◆ **EXERCISE OBJECTIVE**:
Print, in exact form, the lines below from the one containing "The program has" through the one containing "Core 0: SP is", and omit all others.

◆ **DATA**:

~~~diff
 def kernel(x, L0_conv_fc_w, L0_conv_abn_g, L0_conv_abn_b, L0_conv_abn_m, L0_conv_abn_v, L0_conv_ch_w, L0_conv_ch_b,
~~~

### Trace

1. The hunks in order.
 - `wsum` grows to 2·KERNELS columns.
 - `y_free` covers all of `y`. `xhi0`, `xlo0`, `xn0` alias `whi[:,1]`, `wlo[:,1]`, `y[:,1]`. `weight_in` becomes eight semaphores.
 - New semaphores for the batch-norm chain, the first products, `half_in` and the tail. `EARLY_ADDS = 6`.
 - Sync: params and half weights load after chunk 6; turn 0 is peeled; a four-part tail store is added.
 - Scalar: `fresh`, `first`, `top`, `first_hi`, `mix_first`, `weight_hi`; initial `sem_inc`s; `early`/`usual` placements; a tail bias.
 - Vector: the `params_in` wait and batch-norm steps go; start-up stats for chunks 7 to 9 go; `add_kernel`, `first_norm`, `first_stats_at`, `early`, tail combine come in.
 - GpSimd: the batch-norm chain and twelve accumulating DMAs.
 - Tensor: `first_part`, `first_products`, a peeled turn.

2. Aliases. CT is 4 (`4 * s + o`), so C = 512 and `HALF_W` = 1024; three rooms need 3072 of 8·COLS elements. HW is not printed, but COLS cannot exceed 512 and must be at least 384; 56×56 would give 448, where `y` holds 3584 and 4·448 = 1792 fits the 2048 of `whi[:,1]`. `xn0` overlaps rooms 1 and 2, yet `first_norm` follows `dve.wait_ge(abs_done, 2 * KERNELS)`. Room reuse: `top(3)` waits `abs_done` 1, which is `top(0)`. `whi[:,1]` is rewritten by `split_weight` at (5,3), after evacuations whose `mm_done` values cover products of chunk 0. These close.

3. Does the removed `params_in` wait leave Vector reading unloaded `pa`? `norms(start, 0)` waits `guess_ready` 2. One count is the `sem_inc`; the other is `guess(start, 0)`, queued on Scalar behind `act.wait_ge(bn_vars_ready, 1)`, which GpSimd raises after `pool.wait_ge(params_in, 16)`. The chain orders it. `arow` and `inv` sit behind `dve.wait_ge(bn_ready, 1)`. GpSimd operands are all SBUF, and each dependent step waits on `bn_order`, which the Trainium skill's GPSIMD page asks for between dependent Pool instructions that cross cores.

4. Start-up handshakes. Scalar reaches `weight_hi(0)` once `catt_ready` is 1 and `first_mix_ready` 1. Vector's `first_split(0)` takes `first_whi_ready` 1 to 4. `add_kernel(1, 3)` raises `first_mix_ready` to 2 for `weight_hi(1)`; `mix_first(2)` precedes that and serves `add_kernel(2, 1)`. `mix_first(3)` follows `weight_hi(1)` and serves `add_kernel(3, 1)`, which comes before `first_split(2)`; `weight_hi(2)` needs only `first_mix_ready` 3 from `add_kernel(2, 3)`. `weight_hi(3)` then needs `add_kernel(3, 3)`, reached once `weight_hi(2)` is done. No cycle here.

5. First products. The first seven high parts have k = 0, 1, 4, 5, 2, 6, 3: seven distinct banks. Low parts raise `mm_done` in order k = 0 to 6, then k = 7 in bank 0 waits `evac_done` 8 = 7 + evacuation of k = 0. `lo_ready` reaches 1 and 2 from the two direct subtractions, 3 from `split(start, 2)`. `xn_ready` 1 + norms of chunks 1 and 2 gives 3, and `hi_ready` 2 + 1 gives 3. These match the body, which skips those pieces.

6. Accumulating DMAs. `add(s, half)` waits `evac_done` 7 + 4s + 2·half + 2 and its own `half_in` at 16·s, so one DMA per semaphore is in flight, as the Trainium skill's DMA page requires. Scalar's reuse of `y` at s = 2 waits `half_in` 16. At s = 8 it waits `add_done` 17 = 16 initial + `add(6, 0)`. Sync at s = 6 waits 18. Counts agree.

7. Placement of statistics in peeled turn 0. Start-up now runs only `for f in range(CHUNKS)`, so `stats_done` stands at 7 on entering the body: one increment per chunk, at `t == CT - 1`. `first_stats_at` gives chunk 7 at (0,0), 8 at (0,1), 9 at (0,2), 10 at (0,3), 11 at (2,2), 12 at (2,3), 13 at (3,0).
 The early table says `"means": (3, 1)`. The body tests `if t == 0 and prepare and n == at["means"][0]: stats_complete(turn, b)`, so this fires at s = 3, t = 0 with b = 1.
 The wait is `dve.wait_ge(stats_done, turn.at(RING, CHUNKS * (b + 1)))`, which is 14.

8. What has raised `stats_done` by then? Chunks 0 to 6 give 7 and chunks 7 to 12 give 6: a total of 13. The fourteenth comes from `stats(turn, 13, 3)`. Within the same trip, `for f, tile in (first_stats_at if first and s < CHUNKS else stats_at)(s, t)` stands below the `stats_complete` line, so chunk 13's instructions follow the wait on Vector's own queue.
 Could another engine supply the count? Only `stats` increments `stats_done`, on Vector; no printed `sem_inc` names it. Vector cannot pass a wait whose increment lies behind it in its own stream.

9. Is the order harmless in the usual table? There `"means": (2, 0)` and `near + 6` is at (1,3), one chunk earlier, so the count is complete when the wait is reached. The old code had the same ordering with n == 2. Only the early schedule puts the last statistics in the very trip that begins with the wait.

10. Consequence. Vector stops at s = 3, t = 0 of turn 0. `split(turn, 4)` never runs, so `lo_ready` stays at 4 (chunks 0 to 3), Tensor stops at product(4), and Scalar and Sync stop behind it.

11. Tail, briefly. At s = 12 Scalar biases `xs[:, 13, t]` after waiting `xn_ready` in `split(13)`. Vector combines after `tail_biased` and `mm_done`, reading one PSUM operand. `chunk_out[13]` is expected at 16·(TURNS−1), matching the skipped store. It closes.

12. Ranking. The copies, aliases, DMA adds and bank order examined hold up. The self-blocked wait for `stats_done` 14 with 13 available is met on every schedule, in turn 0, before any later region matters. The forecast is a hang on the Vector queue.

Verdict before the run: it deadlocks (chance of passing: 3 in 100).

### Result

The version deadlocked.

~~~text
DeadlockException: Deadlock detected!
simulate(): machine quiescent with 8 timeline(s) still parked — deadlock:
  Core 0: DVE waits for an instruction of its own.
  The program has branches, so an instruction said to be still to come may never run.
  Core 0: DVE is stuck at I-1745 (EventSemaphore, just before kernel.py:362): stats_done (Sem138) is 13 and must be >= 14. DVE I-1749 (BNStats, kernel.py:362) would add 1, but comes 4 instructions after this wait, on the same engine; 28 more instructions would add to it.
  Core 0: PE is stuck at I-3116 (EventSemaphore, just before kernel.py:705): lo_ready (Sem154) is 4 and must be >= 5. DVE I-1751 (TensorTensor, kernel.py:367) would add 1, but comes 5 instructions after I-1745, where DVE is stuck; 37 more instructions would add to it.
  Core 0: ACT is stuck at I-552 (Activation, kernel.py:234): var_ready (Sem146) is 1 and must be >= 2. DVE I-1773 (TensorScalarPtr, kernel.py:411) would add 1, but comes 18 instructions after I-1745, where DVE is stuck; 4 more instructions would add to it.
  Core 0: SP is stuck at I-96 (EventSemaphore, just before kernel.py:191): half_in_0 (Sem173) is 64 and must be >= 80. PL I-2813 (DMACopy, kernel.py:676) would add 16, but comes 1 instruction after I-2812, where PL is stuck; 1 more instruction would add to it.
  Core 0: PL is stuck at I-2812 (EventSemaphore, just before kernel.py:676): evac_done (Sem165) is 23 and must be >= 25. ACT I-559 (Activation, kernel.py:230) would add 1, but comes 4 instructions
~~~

--

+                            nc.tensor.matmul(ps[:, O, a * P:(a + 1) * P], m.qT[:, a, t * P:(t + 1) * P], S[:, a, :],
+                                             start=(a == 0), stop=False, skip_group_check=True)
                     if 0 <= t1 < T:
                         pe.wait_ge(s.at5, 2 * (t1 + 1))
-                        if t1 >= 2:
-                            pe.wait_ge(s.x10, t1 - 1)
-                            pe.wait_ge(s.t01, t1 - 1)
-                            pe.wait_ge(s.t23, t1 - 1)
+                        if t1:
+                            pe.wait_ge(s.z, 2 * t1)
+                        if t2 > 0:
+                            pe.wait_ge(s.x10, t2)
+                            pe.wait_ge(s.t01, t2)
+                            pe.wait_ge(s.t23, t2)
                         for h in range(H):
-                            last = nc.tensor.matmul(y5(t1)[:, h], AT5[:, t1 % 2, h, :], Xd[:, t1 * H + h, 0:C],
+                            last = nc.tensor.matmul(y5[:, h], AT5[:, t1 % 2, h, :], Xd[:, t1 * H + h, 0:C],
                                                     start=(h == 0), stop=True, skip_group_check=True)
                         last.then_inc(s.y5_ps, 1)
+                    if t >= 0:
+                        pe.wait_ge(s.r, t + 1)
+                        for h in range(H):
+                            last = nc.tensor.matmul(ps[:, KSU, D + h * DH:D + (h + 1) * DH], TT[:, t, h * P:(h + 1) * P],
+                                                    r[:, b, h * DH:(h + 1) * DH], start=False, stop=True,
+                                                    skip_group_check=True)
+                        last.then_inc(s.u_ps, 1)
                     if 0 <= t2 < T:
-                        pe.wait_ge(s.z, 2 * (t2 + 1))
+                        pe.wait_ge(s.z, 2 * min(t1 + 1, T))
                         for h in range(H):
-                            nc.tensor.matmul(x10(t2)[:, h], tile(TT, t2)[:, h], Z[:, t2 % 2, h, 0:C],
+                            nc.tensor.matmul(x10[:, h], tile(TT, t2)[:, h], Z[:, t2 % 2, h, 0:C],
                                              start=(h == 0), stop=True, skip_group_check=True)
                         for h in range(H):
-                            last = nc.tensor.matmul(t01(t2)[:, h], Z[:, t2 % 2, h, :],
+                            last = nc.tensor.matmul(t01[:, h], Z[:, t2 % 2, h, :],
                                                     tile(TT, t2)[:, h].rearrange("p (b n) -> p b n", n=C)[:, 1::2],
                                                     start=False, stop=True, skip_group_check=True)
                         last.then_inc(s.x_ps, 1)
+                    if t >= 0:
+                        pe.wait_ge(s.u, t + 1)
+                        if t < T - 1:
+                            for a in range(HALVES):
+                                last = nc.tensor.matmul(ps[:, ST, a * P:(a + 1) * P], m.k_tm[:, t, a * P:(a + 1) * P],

◆ **ANSWER TO THE EXERCISE**:
  The program has branches, so an instruction said to be still to come may never run.
  Core 0: DVE is stuck at I-1745 (EventSemaphore, just before kernel.py:362): stats_done (Sem138) is 13 and must be >= 14. DVE I-1749 (BNStats, kernel.py:362) would add 1, but comes 4 instructions after this wait, on the same engine; 28 more instructions would add to it.
  Core 0: PE is stuck at I-3116 (EventSemaphore, just before kernel.py:705): lo_ready (Sem154) is 4 and must be >= 5. DVE I-1751 (TensorTensor, kernel.py:367) would add 1, but comes 5 instructions after I-1745, where DVE is stuck; 37 more instructions would add to it.
  Core 0: ACT is stuck at I-552 (Activation, kernel.py:234): var_ready (Sem146) is 1 and must be >= 2. DVE I-1773 (TensorScalarPtr, kernel.py:411) would add 1, but comes 18 instructions after I-1745, where DVE is stuck; 4 more instructions would add to it.
  Core 0: SP is stuck at I-96 (EventSemaphore, just before kernel.py:191): half_in_0 (Sem173) is 64 and must be >= 80. PL I-2813 (DMACopy, kernel.py:676) would add 16, but comes 1 instruction after I-2812, where PL is stuck; 1 more instruction would add to it.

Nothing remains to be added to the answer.